Cincinnati used to be the place low-cost carriers went to die, said Jay Ratliff, a local aviation expert. So when Frontier started offering one flight a day, “there was a gasp across the country.”
“When they started having success in a place where no one had success, that brought Allegiant,” Ratliff said.
Since then, the airport has grown low-cost capacity to between 30 and 35 percent of the total available seats, up from 0 percent before Frontier’s arrival, Bobby Spann, vice president of external affairs at the Cincinnati/Northern Kentucky Airport, said.
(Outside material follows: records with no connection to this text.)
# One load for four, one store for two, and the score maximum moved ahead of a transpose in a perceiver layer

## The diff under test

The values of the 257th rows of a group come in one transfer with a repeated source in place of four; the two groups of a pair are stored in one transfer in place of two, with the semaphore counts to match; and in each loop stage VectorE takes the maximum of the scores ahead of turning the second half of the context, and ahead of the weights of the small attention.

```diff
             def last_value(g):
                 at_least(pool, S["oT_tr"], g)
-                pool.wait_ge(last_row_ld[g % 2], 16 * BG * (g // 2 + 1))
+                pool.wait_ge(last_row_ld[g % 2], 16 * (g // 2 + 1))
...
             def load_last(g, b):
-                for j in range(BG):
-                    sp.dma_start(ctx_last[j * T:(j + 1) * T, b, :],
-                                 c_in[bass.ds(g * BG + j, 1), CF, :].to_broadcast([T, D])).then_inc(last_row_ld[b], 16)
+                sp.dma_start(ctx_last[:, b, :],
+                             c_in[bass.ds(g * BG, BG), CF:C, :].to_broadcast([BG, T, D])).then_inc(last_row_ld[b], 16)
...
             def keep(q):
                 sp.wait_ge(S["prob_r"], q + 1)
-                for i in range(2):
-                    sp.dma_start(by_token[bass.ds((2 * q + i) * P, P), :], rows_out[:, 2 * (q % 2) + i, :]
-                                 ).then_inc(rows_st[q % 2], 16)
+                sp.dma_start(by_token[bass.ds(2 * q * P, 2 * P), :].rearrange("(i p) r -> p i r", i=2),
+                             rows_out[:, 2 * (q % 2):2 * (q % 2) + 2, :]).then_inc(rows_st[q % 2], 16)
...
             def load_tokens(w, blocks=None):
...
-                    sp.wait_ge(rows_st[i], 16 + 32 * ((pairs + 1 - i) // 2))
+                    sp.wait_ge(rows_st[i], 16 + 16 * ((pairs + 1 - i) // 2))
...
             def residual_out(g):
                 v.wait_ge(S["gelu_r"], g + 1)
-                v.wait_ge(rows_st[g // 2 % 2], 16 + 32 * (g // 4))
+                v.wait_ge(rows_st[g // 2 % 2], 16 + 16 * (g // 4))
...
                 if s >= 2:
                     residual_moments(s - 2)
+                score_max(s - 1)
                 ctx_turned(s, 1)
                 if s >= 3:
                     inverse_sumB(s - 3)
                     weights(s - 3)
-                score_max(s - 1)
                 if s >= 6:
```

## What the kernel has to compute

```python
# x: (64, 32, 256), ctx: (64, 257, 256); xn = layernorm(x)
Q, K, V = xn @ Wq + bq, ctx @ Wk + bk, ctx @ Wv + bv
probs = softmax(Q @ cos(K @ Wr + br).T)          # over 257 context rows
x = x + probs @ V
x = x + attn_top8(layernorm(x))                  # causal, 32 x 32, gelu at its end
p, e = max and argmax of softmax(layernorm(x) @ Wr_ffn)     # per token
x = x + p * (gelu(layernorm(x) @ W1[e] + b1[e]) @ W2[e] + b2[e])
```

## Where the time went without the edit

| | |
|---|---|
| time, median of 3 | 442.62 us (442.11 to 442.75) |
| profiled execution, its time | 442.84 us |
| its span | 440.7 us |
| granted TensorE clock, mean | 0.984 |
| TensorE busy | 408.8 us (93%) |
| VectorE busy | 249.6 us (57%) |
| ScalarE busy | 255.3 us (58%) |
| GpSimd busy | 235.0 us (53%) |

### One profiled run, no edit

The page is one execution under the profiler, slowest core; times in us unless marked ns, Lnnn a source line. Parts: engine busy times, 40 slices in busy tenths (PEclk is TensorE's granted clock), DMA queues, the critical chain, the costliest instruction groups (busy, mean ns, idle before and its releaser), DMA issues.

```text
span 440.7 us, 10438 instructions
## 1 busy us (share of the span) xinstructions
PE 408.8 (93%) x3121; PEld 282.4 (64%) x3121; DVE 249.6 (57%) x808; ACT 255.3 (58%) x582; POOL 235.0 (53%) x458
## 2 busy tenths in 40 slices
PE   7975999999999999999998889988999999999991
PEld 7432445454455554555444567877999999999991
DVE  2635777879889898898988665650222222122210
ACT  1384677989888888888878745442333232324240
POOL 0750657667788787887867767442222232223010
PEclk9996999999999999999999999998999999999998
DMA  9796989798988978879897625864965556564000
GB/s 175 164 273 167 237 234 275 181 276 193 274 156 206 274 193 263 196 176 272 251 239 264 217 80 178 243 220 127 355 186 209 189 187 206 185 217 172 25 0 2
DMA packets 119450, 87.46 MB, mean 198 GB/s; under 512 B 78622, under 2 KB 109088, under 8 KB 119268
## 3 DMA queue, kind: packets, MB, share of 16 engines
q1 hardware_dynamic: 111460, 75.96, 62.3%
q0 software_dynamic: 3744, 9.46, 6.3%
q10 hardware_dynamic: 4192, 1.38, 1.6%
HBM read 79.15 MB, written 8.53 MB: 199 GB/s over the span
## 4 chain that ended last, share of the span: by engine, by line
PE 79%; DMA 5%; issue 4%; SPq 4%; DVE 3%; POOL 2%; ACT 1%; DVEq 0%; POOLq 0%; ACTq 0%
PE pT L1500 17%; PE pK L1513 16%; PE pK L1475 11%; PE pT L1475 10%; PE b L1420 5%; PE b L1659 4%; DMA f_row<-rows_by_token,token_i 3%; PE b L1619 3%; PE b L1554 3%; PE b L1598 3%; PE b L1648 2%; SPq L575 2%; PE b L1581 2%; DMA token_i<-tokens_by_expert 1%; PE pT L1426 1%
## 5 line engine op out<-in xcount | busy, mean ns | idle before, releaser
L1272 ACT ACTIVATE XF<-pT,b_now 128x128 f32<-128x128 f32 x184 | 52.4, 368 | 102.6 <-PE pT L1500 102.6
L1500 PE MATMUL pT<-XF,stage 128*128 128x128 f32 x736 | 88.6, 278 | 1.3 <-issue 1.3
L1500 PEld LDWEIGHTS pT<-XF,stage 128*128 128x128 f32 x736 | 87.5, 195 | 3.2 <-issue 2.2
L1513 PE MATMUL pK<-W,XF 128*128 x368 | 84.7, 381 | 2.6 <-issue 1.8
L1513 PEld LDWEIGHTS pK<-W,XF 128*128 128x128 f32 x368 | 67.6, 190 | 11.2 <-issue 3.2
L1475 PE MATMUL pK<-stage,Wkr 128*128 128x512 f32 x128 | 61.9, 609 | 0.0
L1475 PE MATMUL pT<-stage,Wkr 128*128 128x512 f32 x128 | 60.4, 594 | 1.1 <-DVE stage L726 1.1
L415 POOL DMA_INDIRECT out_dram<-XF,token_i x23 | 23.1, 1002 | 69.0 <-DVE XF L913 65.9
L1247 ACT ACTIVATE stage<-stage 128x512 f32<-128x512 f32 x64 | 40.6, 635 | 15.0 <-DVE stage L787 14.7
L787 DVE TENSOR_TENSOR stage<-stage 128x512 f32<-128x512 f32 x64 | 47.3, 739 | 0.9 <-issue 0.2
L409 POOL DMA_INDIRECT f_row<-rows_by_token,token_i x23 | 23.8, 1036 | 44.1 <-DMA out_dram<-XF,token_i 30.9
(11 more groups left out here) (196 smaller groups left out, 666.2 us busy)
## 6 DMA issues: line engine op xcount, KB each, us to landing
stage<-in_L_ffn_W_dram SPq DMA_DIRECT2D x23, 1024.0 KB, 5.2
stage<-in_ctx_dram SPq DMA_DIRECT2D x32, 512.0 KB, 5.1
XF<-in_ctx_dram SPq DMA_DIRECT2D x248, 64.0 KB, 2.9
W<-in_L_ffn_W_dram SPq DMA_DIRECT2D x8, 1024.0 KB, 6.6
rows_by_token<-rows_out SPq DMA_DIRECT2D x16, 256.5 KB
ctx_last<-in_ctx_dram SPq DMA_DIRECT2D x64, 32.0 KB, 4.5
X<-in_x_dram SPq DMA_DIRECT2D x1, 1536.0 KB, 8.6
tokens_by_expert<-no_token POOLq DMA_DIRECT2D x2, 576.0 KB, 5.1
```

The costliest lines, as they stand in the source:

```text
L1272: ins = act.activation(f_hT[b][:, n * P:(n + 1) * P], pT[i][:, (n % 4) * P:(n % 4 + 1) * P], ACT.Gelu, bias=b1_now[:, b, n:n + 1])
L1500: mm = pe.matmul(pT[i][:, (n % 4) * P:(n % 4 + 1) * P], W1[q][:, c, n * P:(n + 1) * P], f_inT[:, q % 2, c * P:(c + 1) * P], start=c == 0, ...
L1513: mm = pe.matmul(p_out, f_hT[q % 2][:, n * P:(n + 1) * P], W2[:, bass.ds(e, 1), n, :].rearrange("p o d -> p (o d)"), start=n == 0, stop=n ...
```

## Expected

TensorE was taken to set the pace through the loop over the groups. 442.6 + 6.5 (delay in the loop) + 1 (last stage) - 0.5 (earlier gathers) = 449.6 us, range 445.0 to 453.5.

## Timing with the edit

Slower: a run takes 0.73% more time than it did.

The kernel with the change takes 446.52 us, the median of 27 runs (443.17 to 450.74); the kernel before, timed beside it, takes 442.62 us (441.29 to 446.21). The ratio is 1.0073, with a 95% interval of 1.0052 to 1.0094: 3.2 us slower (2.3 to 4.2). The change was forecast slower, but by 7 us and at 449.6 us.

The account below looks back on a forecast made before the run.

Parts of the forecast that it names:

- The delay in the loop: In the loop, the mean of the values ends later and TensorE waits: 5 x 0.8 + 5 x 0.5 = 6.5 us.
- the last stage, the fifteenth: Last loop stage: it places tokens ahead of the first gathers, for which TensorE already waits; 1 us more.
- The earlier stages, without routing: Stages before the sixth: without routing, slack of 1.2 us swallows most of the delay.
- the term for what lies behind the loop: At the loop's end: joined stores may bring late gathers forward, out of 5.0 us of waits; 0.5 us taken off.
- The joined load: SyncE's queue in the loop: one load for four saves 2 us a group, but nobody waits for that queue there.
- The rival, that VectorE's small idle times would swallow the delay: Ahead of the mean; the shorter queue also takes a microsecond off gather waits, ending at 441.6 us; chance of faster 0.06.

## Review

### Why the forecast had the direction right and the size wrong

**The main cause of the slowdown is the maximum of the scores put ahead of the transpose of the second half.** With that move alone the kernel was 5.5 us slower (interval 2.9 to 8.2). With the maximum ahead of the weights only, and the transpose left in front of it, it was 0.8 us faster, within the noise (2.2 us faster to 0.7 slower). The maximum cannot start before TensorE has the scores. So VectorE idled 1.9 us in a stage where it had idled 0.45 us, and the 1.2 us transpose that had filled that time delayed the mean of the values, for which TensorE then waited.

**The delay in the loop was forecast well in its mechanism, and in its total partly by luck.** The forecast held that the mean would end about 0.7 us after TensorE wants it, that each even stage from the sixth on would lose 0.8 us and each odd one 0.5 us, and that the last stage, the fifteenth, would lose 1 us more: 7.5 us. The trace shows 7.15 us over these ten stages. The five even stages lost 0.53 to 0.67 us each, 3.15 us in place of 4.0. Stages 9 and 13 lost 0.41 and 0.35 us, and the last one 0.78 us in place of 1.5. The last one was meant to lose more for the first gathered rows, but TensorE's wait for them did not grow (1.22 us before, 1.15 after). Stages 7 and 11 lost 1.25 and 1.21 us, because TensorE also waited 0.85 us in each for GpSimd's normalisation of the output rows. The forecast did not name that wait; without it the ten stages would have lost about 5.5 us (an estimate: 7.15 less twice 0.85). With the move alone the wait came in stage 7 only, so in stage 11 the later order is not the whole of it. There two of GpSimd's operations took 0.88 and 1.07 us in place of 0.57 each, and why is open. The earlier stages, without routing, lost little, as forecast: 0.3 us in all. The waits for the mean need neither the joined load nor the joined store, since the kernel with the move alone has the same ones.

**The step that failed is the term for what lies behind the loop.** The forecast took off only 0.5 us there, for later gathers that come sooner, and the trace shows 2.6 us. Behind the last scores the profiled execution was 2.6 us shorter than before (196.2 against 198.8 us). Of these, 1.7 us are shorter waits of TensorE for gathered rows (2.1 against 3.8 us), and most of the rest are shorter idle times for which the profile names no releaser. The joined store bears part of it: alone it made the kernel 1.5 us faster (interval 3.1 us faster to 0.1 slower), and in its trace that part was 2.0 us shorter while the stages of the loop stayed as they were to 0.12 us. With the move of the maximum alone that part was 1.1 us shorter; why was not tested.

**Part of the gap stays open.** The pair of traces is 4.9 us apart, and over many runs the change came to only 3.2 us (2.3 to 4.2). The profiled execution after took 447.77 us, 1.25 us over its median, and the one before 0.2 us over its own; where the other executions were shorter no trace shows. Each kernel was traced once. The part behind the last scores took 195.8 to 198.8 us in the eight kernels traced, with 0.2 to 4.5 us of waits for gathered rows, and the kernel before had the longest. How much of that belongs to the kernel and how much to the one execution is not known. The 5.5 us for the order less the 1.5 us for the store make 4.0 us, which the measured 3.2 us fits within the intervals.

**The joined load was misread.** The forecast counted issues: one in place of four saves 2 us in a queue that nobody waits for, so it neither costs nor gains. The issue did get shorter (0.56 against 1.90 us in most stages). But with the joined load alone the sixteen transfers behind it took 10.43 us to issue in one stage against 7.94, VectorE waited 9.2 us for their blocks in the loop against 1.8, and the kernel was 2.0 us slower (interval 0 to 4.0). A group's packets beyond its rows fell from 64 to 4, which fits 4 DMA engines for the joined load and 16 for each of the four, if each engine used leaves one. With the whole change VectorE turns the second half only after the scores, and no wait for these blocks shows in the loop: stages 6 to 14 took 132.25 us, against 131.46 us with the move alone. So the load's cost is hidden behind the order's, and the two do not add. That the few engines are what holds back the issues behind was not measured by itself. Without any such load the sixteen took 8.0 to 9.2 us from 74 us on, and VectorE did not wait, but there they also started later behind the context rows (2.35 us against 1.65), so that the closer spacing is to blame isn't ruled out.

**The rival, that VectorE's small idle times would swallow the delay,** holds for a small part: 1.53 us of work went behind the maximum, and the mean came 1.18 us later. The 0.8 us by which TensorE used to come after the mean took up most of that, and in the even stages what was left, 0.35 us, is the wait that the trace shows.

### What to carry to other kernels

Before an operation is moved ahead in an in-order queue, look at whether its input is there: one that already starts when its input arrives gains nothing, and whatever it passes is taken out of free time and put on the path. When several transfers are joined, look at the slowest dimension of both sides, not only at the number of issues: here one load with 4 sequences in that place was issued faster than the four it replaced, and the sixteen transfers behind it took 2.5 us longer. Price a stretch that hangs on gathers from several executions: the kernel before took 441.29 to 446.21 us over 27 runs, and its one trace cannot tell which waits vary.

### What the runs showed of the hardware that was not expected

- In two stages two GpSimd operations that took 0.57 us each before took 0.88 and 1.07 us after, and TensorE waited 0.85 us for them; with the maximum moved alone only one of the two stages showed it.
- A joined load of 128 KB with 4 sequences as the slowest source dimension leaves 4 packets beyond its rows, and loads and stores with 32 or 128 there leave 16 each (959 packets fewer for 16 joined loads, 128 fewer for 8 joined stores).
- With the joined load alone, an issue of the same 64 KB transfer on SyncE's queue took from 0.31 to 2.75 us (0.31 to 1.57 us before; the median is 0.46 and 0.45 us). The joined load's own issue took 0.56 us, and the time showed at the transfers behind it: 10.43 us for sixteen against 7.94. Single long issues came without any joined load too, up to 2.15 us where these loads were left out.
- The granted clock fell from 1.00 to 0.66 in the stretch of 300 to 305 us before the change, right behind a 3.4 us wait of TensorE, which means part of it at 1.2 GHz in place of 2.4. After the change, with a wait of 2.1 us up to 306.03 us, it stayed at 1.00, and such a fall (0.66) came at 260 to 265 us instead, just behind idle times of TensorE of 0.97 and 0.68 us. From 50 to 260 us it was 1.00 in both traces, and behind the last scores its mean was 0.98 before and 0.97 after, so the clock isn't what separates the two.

When adjusted for inflation, a ticket in the beginning of 2013 would have averaged $557, or $200 more than it is now.
But the tables have turned, and now Dayton-area fliers are traveling to Cincinnati for cheaper flights, Ratliff said.
Even though Southwest Airlines pulled services from Dayton’s airport in June 2017, Slaybaugh said that didn’t increase fares because Southwest isn’t nearly as cheap as some of the other low-cost carriers.
Dayton isn’t alone in its lack of low-cost flight providers. Other small-hub airports have struggled recently to keep prices low as airlines consolidate and move hubs to larger airports.
The four major carriers, American, Delta, United and Southwest control 81 percent of domestic capacity. Only large hub airports have seen an increase in capacity from these carriers in the last 10 years, where small hub airports like Dayton have seen just as large of a decrease, Slaybaugh said.
“Southwest, Jet Blue, Allegiant, Frontier and Spirit are the five low-cost carriers, and their growth more recently has been in medium- and large-hub airports,” said Spann.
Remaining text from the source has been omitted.